**TASK INSTRUCTIONS**
Look below for the line containing "- Scalar slot: scaled"; from there through the line containing "- Vector slot: centre_keys", both lines included, please set down each line exactly and nothing else.

(Records drawn from a dataset)
====

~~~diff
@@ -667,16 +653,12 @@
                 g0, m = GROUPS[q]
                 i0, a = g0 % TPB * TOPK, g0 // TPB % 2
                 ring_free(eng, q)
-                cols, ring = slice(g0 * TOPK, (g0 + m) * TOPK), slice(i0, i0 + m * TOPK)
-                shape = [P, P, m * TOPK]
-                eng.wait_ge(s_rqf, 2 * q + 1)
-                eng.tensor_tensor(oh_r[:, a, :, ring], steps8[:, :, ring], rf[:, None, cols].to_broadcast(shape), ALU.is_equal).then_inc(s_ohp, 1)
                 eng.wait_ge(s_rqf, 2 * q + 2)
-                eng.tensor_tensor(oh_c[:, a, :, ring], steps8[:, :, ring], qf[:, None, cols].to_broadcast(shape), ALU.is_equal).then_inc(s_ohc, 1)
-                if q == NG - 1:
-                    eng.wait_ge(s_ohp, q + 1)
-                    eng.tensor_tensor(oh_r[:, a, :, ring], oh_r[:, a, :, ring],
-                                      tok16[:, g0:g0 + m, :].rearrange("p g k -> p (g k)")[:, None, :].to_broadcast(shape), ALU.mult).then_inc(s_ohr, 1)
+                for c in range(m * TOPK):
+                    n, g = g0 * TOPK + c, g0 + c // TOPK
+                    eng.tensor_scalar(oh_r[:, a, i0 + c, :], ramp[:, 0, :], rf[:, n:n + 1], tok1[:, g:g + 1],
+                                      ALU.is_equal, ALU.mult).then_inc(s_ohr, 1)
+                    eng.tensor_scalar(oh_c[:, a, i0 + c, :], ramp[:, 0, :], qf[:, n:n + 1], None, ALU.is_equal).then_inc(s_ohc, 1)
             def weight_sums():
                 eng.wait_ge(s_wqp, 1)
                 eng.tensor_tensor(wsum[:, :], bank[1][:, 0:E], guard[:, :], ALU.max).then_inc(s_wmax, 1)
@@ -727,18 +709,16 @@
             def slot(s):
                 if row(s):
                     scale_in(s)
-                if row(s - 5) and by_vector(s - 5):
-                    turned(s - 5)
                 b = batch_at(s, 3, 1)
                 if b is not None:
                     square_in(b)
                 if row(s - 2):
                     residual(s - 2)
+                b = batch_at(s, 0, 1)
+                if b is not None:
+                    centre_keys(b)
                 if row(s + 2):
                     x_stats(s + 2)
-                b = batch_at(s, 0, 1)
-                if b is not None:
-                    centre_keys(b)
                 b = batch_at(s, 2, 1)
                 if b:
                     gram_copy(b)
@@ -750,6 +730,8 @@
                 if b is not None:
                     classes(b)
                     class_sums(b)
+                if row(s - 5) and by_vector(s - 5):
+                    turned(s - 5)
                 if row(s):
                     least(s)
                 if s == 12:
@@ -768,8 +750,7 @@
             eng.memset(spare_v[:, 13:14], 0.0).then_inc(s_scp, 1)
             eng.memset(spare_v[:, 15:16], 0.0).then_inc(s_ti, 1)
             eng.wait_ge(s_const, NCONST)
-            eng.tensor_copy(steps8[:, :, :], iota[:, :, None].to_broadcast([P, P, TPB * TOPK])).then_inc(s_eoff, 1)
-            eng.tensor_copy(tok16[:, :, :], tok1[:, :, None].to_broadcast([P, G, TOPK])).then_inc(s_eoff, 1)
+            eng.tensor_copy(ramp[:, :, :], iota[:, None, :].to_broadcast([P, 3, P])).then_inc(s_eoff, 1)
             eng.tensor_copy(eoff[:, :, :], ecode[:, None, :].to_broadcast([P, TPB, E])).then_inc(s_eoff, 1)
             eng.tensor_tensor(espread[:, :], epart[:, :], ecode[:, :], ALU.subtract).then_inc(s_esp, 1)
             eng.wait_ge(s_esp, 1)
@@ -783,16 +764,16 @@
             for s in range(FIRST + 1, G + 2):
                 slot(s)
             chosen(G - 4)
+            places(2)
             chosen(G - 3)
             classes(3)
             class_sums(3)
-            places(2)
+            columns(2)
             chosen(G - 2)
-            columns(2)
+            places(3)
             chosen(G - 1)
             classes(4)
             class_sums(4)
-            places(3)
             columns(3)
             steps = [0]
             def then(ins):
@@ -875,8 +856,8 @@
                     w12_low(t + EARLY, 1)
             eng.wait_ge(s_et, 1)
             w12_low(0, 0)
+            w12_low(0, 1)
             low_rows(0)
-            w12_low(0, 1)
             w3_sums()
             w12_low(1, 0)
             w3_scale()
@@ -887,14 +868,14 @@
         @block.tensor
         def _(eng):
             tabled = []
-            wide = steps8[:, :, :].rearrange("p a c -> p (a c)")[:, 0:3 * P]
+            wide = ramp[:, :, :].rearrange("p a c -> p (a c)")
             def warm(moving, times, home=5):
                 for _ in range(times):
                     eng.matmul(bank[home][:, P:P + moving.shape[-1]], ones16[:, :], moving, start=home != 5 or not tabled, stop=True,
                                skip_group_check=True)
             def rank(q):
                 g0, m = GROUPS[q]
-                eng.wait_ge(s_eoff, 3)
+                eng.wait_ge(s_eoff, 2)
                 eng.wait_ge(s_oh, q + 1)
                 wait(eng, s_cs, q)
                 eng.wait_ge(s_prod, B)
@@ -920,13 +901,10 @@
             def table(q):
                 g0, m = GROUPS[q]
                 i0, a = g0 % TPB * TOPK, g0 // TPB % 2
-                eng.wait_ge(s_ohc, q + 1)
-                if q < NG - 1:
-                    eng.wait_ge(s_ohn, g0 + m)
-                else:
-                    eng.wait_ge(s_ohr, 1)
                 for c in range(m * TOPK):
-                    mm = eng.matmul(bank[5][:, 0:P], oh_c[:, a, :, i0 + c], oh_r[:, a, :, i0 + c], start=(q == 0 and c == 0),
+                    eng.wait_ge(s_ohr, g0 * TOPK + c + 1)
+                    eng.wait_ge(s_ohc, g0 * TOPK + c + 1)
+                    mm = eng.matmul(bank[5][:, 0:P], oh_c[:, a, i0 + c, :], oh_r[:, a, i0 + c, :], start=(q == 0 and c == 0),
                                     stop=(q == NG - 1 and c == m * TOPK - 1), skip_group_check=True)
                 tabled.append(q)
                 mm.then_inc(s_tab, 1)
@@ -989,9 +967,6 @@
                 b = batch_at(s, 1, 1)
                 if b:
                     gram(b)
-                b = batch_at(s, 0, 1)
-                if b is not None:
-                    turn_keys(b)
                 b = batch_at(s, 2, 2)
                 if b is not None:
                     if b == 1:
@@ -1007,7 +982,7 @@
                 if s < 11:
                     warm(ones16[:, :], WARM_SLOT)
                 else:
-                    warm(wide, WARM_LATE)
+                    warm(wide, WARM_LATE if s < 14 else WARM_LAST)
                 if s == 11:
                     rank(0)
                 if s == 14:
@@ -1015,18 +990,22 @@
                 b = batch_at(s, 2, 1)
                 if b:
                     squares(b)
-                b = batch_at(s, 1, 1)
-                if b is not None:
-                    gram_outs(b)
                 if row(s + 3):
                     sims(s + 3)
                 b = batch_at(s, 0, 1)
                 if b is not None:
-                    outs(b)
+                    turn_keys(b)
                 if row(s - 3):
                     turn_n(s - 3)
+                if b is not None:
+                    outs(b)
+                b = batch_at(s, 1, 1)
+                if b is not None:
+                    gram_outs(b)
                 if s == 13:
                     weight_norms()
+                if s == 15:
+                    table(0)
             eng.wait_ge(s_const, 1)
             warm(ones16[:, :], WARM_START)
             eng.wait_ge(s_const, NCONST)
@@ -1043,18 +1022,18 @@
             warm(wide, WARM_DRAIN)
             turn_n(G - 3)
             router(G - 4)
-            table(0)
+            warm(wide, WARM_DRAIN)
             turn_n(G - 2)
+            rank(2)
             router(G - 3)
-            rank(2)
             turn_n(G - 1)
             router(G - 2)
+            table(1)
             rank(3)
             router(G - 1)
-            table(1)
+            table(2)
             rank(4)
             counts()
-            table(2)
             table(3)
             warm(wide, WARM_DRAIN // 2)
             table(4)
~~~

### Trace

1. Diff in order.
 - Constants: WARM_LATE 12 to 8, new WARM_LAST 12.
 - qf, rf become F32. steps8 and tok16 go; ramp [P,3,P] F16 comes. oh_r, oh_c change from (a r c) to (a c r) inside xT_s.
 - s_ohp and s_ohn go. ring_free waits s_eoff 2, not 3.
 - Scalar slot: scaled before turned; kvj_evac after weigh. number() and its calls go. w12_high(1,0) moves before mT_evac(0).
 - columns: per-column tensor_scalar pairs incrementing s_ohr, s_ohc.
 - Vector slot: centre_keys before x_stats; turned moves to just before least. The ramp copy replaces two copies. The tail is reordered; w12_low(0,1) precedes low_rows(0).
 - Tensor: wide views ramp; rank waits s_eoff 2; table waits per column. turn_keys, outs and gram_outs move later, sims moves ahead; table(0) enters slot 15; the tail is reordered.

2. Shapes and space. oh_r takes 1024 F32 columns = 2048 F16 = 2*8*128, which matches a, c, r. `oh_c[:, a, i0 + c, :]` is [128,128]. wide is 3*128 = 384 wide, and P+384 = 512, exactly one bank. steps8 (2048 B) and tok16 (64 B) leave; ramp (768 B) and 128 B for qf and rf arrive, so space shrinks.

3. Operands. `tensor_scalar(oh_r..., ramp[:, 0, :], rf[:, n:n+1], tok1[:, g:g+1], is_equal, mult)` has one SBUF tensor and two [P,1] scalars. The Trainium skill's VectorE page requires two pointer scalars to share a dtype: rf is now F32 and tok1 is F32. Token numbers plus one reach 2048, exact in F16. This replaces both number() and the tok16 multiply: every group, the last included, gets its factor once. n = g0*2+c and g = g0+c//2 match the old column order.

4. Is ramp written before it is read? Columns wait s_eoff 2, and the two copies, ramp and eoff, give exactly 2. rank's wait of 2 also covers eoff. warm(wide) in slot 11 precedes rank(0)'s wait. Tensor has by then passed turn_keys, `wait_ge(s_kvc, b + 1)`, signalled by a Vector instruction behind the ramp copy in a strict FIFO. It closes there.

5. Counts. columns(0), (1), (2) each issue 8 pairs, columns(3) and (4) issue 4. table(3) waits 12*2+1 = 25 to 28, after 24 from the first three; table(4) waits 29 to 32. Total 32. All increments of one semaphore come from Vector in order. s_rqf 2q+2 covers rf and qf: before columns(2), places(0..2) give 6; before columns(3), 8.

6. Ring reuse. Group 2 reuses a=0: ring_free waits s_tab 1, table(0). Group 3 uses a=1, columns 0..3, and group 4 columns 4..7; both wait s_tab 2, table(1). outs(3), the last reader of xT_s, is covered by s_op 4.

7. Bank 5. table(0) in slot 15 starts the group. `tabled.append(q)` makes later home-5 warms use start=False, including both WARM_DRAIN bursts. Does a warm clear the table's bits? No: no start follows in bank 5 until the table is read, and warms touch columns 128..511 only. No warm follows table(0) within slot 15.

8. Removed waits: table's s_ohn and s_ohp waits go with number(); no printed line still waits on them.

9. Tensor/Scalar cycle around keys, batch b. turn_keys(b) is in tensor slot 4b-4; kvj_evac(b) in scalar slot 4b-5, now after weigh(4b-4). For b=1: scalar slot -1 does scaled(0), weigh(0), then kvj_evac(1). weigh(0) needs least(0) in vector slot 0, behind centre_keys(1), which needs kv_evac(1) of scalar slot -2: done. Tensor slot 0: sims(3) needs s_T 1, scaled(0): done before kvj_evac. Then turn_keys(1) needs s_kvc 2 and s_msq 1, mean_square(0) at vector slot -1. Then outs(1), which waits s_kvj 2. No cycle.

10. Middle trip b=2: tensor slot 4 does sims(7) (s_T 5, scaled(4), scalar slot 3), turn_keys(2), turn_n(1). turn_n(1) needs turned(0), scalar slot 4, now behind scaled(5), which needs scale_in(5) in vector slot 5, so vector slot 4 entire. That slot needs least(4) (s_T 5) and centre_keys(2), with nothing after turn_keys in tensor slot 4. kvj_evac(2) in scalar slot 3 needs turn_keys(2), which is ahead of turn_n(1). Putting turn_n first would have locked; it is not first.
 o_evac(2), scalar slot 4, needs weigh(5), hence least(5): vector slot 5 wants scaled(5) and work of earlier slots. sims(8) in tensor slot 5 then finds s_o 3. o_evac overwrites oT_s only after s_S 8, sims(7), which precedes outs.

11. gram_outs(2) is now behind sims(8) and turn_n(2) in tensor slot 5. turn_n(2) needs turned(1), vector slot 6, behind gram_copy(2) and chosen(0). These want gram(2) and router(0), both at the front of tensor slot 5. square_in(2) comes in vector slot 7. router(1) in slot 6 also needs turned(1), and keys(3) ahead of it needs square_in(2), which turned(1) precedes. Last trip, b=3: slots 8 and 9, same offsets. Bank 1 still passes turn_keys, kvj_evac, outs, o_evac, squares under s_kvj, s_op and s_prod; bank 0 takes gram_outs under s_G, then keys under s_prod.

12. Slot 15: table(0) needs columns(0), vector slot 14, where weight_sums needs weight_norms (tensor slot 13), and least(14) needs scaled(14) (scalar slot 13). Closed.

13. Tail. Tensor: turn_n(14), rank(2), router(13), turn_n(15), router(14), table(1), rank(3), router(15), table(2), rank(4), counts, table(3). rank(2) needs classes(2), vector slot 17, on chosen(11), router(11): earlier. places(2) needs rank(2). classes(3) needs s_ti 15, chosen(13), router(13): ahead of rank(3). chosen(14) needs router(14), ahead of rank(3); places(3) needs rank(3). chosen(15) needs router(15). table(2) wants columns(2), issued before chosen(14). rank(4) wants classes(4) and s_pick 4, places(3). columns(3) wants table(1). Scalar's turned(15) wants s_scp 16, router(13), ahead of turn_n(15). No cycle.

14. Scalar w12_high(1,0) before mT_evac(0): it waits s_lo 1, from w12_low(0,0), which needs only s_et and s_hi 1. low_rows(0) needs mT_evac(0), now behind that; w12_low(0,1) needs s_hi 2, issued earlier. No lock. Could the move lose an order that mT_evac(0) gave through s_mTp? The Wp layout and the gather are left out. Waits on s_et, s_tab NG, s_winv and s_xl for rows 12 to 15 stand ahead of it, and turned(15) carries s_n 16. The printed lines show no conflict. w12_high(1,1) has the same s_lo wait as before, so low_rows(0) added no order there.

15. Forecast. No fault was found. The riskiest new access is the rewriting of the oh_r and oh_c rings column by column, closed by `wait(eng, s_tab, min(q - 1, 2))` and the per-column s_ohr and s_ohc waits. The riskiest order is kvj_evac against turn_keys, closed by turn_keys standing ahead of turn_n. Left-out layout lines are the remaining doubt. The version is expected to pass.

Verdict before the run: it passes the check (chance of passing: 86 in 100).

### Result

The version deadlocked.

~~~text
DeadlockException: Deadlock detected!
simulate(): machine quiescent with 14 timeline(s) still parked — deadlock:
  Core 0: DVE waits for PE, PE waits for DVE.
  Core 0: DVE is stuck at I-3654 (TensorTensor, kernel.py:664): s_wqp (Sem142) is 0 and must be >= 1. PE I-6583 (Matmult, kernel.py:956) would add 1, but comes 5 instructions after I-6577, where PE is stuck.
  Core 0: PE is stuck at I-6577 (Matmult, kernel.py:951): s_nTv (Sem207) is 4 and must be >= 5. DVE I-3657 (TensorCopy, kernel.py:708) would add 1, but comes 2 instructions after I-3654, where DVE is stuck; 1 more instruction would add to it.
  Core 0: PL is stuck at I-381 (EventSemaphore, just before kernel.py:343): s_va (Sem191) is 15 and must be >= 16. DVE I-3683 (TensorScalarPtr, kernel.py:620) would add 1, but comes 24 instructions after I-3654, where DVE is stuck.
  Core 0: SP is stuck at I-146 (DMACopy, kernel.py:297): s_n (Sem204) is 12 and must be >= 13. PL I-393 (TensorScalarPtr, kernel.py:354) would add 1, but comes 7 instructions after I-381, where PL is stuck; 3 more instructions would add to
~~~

====

**ANSWER AREA**
 - Scalar slot: scaled before turned; kvj_evac after weigh. number() and its calls go. w12_high(1,0) moves before mT_evac(0).
 - columns: per-column tensor_scalar pairs incrementing s_ohr, s_ohc.
 - Vector slot: centre_keys before x_stats; turned moves to just before least. The ramp copy replaces two copies. The tail is reordered; w12_low(0,1) precedes low_rows(0).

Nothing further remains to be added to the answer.